[[ EXERCISE INPUTS, beginning ]]

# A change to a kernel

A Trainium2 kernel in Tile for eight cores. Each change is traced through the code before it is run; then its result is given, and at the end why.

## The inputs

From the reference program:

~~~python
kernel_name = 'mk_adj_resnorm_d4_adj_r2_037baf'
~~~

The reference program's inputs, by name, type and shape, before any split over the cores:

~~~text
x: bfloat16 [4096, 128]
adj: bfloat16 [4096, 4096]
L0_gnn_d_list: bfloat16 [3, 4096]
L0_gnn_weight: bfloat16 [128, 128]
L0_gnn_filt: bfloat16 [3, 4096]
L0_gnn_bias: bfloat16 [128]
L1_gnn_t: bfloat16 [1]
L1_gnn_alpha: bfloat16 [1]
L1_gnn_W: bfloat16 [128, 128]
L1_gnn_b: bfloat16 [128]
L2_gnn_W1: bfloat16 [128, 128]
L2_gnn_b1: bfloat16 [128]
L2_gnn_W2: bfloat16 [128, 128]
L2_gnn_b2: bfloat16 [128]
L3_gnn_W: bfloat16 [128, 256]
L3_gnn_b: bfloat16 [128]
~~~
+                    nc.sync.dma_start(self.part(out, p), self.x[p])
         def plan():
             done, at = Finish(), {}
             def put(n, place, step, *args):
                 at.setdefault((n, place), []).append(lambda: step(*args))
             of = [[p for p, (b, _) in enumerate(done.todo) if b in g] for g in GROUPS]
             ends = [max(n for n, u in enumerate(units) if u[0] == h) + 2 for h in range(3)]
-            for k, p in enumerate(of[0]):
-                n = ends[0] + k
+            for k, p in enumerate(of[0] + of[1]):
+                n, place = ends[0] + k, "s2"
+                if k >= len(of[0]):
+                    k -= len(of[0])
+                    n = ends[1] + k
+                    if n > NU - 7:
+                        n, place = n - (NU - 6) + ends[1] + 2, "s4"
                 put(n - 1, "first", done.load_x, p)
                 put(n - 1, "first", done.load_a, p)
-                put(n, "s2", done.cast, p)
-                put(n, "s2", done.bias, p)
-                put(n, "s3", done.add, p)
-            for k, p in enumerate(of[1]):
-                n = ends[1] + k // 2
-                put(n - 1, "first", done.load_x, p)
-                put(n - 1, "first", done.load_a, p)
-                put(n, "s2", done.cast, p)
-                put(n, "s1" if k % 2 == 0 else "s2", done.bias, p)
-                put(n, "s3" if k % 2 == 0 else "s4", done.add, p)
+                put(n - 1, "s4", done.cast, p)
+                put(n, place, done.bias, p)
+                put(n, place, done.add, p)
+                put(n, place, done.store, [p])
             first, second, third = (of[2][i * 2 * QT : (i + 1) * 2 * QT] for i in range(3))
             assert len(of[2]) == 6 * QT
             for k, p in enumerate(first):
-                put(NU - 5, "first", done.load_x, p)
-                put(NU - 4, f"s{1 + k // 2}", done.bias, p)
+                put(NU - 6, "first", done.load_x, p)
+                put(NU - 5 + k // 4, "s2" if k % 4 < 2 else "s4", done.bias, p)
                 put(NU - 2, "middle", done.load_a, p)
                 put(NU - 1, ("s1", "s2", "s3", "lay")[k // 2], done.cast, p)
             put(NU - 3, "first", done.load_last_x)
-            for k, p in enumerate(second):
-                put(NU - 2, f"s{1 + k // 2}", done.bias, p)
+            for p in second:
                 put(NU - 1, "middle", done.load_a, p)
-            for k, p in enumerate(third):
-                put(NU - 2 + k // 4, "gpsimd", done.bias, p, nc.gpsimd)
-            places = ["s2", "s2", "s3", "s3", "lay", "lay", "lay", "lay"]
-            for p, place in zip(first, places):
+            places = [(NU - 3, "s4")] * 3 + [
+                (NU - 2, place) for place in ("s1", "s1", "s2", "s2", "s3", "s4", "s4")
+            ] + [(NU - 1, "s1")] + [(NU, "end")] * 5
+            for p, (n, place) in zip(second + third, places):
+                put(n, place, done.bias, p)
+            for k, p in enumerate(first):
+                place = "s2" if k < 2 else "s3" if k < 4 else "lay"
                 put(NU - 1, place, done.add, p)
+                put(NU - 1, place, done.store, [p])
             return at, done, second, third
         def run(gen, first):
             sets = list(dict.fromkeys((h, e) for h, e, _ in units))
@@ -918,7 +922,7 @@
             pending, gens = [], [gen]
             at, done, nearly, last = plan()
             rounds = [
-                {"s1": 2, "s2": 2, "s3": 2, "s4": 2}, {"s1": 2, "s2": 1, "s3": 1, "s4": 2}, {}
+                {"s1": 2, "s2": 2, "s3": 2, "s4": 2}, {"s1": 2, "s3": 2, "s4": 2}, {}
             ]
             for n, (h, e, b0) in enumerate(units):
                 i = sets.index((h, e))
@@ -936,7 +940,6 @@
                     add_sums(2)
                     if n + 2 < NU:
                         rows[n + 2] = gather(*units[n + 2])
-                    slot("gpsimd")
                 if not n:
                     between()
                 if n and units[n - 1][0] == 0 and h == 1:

[[ EXERCISE INPUTS, end ]]

Could you return all lines from the data above that contain the string "ends"?

TASK RESPONSE:
             ends = [max(n for n, u in enumerate(units) if u[0] == h) + 2 for h in range(3)]
-                n = ends[0] + k
+                n, place = ends[0] + k, "s2"
+                    n = ends[1] + k
+                        n, place = n - (NU - 6) + ends[1] + 2, "s4"
-                n = ends[1] + k // 2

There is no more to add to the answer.